Een bijzonder gunstige uitvoering van de inrichting voor het automatisch melken, zoals hiervoor omschreven, ' wordt verkregen wanneer deze tevens is voorzien van een melkrobot voor het automatisch aan- en afkoppelen van de melkbekers aan, respectievelijk van de spenen van een dier.
In een voorkeursuitvoering overeenkomstig de uitvinding, omvat het spoelcircuit een eerste, direct op de spoelleiding van het spoelcircuit aangesloten toevoerleiding voor voorspoelvloeistof, alsmede een tweede, via een spoelvloeistoftank op een spoelleiding van het spoelcircuit aangesloten toevoerleiding voor een verdere spoelvloeistof vanuit de spoelvloeistoftank. De uitvinding heeft dan ook voorts betrekking op een inrichting voor het automatisch melken van dieren, zoals koeien, waarin de werkwijze volgens één der voorgaande conclusies kan worden toegepast, voorzien van melkbekers en een verzamelelement zoals een melkklauw of een melkglas, waaraan de per uierkwartier gewonnen melk over melkleidingen wordt toegevoerd, alsmede een spoelcircuit, voor althans het reinigen van de melkbekers, het verzamelelement en de melkleidingen, en een spoelvloeistoftank en spoelleidingen, met het kenmerk, dat het spoelcircuit een eerste, direct op een spoelleiding van het spoelcircuit aangesloten toevoerleiding voor een voorspoelvloeistof omvat, alsmede een tweede, via een spoelvloeistoftank op een spoel-leiding van het spoelcircuit aangesloten toevoerleiding voor een verdere spoelvloeistof vanuit de spoelvloeistoftank. Op deze wijze is het mogelijk direct nadat het spoelcircuit met een voorspoelvloeistof is gereinigd, het spoelcircuit te reinigen met spoelvloeistof vanuit de spoelvloeistoftank. De spoelvloeistoftank kan daarbij vóór of tijdens het reinigen met voorsploevloeistof worden gevuld, terwijl daarna de spoelvloeistof voor het hitte-reinigen op een temperatuur tussen de 70° en 100° kan worden gebracht.
Volgens een kenmerk van de uitvinding omvat het spoelcircuit temperatuurregelende middelen, met behulp waarvan de temperatuur van de spoelvloeistof die aan de eerste en tweede toevoerleiding wordt toegevoerd, instelbaar is.
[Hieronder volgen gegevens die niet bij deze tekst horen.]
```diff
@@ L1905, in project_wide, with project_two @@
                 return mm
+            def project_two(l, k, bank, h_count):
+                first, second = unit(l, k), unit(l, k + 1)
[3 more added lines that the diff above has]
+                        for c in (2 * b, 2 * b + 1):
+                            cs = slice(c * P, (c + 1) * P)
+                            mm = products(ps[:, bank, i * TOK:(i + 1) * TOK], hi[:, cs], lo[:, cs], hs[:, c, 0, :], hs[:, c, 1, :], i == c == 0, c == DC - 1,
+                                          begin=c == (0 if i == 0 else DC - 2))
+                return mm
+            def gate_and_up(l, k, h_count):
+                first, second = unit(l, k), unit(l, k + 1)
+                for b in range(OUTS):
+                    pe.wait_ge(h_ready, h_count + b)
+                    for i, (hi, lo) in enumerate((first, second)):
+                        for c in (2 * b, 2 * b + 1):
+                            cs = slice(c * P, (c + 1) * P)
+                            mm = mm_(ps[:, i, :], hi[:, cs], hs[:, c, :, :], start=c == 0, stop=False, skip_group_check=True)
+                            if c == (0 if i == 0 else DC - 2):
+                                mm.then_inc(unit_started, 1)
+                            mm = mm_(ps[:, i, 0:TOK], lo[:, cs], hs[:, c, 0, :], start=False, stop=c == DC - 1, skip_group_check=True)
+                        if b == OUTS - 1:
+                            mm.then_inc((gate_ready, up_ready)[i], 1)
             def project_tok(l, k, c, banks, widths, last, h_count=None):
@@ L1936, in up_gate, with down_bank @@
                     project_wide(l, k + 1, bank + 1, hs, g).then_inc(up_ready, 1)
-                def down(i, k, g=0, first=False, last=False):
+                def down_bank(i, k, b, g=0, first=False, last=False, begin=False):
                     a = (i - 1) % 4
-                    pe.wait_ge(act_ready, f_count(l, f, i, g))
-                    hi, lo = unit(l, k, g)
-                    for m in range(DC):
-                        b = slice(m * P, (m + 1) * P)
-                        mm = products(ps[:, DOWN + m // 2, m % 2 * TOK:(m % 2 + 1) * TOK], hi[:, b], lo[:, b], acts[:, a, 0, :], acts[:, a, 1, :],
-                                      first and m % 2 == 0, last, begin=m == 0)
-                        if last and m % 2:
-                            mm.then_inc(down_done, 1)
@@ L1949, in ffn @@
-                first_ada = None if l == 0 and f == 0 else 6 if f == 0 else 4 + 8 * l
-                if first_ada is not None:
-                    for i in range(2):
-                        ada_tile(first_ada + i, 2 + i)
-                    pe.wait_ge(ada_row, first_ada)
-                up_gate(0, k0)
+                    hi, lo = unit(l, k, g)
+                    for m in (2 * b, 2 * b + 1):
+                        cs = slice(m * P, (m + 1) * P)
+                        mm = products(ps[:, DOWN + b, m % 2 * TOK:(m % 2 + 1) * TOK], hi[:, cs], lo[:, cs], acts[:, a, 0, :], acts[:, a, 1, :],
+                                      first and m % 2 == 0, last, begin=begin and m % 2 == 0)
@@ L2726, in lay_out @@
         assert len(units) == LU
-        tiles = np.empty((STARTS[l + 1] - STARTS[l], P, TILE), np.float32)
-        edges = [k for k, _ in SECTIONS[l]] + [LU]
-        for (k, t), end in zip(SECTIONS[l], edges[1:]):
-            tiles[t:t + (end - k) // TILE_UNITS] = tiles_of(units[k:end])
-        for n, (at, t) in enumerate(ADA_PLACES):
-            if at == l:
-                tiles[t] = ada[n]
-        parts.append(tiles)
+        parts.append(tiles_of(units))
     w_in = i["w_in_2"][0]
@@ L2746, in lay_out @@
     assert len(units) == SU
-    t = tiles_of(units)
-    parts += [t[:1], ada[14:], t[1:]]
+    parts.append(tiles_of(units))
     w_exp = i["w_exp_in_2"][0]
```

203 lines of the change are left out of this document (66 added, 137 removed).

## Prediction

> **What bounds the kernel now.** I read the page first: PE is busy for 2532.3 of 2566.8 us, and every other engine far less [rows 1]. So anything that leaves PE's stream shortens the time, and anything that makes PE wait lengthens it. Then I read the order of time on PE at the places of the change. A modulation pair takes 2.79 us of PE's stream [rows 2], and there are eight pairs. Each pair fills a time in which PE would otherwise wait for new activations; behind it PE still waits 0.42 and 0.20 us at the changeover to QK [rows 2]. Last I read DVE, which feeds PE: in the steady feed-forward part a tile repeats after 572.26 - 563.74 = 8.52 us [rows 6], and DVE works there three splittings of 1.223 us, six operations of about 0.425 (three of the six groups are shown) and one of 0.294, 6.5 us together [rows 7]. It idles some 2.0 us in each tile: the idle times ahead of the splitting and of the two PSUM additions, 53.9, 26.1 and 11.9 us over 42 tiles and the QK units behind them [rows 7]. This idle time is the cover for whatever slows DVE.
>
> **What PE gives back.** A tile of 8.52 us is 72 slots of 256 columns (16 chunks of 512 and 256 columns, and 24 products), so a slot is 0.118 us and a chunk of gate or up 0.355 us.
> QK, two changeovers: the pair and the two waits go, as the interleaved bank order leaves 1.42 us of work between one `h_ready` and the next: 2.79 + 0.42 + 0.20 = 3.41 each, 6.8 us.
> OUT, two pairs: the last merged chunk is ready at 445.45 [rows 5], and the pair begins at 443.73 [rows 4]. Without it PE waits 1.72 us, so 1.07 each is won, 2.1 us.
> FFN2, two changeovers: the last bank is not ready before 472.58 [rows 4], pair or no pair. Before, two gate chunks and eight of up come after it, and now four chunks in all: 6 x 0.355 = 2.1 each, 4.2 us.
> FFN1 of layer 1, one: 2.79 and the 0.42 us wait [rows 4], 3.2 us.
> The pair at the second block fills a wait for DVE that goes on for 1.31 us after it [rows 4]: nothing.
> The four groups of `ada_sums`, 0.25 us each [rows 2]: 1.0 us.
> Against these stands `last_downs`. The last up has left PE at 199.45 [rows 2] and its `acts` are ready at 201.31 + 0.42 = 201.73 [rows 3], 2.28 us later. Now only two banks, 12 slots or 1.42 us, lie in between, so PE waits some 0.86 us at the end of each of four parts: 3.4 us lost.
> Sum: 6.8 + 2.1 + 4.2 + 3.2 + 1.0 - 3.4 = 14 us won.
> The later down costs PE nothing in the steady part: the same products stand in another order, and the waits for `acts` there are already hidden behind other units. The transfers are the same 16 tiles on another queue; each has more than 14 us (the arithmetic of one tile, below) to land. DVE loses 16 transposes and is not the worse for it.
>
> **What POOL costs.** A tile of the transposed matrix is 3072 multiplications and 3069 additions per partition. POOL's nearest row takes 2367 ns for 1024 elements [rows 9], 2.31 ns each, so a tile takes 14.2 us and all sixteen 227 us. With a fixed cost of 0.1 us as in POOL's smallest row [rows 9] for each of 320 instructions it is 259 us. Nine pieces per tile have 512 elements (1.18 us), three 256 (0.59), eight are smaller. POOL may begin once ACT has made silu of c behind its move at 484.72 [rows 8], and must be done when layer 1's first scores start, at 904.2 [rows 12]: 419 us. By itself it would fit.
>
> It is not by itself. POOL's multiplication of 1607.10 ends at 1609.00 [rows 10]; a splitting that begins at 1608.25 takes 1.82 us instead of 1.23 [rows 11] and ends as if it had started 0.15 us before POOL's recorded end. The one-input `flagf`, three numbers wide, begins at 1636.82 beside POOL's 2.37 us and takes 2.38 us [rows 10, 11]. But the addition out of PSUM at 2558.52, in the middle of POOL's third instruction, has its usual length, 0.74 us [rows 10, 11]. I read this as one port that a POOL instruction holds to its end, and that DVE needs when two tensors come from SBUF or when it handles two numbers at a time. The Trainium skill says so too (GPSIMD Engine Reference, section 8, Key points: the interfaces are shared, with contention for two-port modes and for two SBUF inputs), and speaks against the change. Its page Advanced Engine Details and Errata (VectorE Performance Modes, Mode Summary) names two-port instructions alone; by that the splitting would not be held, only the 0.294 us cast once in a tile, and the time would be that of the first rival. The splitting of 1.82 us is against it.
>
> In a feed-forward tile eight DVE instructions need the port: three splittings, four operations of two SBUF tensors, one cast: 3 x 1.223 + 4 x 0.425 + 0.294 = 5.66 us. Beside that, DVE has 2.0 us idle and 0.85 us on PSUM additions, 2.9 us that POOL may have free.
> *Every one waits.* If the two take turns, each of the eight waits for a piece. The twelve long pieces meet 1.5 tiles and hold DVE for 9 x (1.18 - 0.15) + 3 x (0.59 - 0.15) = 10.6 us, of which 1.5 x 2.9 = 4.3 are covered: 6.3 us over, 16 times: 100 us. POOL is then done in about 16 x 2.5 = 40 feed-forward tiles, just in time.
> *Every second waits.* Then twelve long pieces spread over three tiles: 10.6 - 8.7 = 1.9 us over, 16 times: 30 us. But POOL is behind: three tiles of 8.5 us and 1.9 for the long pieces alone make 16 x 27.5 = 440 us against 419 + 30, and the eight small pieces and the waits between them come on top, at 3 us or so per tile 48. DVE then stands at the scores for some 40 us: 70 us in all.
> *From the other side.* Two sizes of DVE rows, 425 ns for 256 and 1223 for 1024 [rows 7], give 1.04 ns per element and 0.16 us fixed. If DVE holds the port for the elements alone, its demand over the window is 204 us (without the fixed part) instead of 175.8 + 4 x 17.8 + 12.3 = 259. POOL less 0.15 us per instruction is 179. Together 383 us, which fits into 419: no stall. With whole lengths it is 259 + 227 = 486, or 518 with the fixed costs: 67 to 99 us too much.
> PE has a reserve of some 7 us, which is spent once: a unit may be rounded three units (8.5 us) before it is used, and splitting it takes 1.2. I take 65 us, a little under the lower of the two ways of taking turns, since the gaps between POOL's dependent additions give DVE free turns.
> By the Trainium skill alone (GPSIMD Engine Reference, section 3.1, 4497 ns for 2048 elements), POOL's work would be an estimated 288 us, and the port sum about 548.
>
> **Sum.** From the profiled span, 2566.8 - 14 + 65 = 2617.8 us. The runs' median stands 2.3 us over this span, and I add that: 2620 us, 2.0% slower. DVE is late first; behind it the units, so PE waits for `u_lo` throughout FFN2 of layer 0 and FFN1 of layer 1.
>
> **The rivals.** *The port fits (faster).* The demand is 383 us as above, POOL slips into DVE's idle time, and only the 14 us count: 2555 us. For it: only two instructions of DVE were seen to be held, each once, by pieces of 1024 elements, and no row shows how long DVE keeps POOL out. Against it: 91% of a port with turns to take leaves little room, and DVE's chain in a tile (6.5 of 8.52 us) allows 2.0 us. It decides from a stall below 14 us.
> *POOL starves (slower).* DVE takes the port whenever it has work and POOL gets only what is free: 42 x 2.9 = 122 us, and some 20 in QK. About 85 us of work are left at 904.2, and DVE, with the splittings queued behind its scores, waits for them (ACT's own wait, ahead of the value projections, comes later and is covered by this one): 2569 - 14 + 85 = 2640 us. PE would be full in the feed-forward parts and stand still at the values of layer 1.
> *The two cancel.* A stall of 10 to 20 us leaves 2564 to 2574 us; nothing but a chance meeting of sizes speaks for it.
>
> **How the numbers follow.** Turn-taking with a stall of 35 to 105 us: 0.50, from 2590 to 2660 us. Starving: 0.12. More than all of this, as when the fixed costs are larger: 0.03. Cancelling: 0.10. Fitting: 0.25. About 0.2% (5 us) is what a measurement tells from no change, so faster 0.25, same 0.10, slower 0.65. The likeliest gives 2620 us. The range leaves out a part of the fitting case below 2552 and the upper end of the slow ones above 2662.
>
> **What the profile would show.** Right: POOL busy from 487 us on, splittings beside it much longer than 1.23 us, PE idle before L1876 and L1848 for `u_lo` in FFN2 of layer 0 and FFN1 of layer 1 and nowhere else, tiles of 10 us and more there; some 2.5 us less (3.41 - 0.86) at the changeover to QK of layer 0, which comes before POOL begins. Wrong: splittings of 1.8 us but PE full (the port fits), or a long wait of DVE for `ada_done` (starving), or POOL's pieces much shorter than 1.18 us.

Volgens een nader kenmerk van de uitvinding worden de temperatuurregelende middelen voor de voorspoelvloeistof van de eerste toevoerleiding gevormd door een thermostaat met een toevoerleiding voor warm en koud water. De thermostaat kan daarbij zijn uitgevoerd als een mengkraan die door een bedieningspersoon en/of een computer kan worden ingesteld, een en ander zodanig dat het voorspoelen plaatsvindt met water van ongeveer 37°.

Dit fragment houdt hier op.